III.  Questions en litige

[15]  Il s’agit de déterminer si le refus de la demande de résidence permanente en tant que membre de la catégorie du regroupement familial présentée par la demanderesse est raisonnable et si la Cour a compétence pour entendre cette demande.

IV.  Norme de contrôle

[16]  Dans l’arrêt Dunsmuir c Nouveau-Brunswick, 2008 CSC 9, aux paragraphes 57 et 62 (Dunsmuir), la Cour suprême du Canada a établi qu’il n’est pas nécessaire de se livrer à une analyse de la norme de contrôle si « la jurisprudence établit déjà de manière satisfaisante le degré de déférence correspondant à une catégorie de questions en particulier ». La Cour a déjà conclu que la norme de contrôle prévue à l’alinéa 117(9)d) du Règlement sur l’immigration et la protection des réfugiés (RIPR) est celle de la décision raisonnable : Ling Du c Canada (Citoyenneté et Immigration), 2012 CF 1094, au paragraphe 47 (le juge O’Keefe), et Sekinatu c Canada (Citoyenneté et Immigration), 2015 CF 729, aux paragraphes 10 et 11 (le juge Shore).

[17]  Au paragraphe 47 de l’arrêt Dunsmuir, la Cour suprême du Canada explique ce que doit faire une cour lorsqu’elle effectue une révision selon la norme de la décision raisonnable :

La cour de révision se demande dès lors si la décision et sa justification possèdent les attributs de la raisonnabilité.

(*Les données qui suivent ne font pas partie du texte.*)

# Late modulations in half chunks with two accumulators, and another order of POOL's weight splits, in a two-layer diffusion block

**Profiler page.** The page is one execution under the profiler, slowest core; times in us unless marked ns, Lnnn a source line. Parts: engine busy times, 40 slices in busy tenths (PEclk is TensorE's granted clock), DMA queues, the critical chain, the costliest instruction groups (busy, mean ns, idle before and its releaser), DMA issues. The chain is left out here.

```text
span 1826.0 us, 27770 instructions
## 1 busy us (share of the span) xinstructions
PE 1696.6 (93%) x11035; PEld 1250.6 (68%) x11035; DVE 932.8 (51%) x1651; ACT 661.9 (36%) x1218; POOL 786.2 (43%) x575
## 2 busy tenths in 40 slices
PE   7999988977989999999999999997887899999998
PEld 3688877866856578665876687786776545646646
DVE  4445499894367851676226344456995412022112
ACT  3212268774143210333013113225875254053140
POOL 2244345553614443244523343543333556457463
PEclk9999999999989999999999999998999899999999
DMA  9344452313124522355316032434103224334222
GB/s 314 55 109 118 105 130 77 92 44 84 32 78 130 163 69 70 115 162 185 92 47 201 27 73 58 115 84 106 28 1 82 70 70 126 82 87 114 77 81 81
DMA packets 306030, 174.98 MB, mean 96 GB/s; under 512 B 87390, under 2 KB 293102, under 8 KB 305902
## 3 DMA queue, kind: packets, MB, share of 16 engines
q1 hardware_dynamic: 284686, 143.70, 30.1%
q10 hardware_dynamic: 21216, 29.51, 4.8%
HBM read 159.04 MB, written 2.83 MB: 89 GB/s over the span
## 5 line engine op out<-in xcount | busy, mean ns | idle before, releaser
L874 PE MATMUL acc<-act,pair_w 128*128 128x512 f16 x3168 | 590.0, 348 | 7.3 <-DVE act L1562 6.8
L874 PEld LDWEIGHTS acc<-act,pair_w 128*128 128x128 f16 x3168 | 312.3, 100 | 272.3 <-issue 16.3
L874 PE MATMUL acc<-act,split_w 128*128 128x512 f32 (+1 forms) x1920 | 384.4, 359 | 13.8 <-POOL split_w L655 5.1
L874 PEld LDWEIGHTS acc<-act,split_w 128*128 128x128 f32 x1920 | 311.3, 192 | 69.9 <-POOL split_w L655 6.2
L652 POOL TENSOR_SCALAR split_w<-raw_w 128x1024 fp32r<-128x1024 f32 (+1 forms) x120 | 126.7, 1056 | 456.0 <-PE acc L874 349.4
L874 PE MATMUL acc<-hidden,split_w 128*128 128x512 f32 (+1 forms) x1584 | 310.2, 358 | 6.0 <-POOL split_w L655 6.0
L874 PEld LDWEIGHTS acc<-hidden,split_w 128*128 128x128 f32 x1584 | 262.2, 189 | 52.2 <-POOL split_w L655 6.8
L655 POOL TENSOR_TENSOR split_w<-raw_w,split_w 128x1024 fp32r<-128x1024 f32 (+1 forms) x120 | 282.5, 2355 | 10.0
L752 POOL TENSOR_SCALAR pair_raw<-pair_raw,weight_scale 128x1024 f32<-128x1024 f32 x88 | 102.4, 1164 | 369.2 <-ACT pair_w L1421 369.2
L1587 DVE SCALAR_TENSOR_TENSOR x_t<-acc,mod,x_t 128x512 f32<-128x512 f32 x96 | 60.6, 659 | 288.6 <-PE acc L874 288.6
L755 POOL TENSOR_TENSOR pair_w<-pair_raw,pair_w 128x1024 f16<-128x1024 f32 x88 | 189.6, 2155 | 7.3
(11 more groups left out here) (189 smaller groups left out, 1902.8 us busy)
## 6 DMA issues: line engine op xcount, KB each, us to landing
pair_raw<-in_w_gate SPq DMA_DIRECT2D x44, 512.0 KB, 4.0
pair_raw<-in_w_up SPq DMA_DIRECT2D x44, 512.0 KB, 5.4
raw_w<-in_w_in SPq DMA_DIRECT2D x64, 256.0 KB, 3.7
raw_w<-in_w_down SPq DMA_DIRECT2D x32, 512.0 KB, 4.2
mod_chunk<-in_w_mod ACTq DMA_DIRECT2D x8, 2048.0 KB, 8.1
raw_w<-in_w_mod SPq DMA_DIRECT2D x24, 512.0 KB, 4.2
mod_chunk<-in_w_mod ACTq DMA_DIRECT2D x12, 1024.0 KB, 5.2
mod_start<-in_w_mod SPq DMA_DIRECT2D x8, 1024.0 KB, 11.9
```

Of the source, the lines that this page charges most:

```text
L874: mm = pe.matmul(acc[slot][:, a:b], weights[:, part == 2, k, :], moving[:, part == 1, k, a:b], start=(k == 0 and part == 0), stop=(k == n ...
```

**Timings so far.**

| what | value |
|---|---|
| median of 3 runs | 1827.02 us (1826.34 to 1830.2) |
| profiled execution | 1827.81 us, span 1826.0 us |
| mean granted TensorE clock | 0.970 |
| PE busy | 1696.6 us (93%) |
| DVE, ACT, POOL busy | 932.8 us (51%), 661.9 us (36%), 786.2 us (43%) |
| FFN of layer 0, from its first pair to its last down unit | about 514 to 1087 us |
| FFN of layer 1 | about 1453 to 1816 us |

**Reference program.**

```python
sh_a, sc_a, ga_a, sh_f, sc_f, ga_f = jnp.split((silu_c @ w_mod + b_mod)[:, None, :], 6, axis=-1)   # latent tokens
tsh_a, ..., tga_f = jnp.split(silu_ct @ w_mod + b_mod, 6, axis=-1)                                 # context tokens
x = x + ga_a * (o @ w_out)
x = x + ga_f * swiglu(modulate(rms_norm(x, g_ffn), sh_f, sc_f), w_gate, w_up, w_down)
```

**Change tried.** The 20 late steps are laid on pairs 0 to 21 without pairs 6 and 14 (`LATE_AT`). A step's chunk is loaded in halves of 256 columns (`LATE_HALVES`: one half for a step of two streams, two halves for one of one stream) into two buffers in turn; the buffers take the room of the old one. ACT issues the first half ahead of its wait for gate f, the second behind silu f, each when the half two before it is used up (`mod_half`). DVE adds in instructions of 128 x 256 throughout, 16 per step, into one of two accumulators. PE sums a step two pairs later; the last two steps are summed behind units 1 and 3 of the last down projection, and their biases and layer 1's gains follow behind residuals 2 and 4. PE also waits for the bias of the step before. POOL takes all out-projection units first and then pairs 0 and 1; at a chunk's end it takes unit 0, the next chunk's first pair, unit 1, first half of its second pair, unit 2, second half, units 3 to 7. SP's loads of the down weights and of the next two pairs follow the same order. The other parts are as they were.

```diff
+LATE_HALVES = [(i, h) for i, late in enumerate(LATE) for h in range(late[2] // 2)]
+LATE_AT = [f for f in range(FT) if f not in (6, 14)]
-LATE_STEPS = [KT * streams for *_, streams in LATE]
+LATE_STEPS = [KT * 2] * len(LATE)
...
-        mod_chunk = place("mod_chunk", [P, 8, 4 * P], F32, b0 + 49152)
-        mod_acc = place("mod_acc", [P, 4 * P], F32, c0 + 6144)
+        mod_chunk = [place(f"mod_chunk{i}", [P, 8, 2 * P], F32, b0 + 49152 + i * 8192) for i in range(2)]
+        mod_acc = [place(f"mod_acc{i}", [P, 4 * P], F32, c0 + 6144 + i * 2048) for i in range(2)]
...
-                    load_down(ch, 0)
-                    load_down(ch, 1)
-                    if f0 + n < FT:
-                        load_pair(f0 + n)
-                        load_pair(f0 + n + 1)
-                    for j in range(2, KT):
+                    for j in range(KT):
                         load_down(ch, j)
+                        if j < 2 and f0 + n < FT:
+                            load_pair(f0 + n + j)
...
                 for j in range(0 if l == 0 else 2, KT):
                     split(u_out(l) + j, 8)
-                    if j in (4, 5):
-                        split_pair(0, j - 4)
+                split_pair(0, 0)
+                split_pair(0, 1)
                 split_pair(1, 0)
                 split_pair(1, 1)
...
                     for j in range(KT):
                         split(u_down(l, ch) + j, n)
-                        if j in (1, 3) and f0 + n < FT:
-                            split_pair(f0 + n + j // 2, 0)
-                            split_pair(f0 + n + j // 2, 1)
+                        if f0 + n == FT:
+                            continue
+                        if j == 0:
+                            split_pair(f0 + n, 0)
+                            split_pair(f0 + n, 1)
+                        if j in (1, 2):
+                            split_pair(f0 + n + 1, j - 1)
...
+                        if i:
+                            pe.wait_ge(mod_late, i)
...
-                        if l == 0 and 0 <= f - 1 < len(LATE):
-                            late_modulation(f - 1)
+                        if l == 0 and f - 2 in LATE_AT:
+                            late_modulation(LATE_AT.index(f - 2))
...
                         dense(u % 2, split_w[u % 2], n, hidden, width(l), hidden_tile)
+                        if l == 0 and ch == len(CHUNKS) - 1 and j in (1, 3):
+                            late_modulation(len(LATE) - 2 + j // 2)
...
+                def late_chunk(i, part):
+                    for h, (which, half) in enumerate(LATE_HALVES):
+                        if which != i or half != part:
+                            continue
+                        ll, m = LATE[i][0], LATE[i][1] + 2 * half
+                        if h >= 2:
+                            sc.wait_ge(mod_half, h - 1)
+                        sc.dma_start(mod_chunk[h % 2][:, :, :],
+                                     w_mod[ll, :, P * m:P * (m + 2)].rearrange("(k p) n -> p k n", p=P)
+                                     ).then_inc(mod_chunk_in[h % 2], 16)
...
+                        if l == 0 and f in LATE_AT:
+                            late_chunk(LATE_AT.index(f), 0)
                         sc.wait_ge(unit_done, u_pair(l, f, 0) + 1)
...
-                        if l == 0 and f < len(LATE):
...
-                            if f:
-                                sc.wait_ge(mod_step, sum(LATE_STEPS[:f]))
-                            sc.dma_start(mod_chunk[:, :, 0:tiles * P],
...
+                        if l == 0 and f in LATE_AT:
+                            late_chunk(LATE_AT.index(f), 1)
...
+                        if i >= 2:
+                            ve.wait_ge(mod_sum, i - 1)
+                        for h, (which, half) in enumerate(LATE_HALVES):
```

Le caractère raisonnable tient principalement à la justification de la décision, à la transparence et à l’intelligibilité du processus décisionnel, ainsi qu’à l’appartenance de la décision aux issues possibles acceptables pouvant se justifier au regard des faits et du droit.

[18]  La Cour suprême du Canada prescrit aussi que le contrôle judiciaire ne constitue pas une chasse au trésor, phrase par phrase, à la recherche d’une erreur; la décision doit être considérée comme un tout (Syndicat canadien des communications, de l’énergie et du papier, section locale 30 c Pâtes & Papier Irving, Ltée, 2013 CSC 34). De plus, une cour de révision doit déterminer si la décision, examinée dans son ensemble et son contexte au vu du dossier, est raisonnable (Construction Labour Relations c Driver Iron Inc., 2012 CSC 65; voir aussi l’arrêt Newfoundland and Labrador Nurses’ Union c Terre-Neuve-et-Labrador (Conseil du Trésor), 2011 CSC 62).

[19]  La norme de contrôle appropriée pour l’aspect des motifs d’ordre humanitaire de la décision en l’espèce est celle de la décision raisonnable : Kanthasamy c Canada (Citoyenneté et Immigration), 2015 CSC 61 (Kanthasamy).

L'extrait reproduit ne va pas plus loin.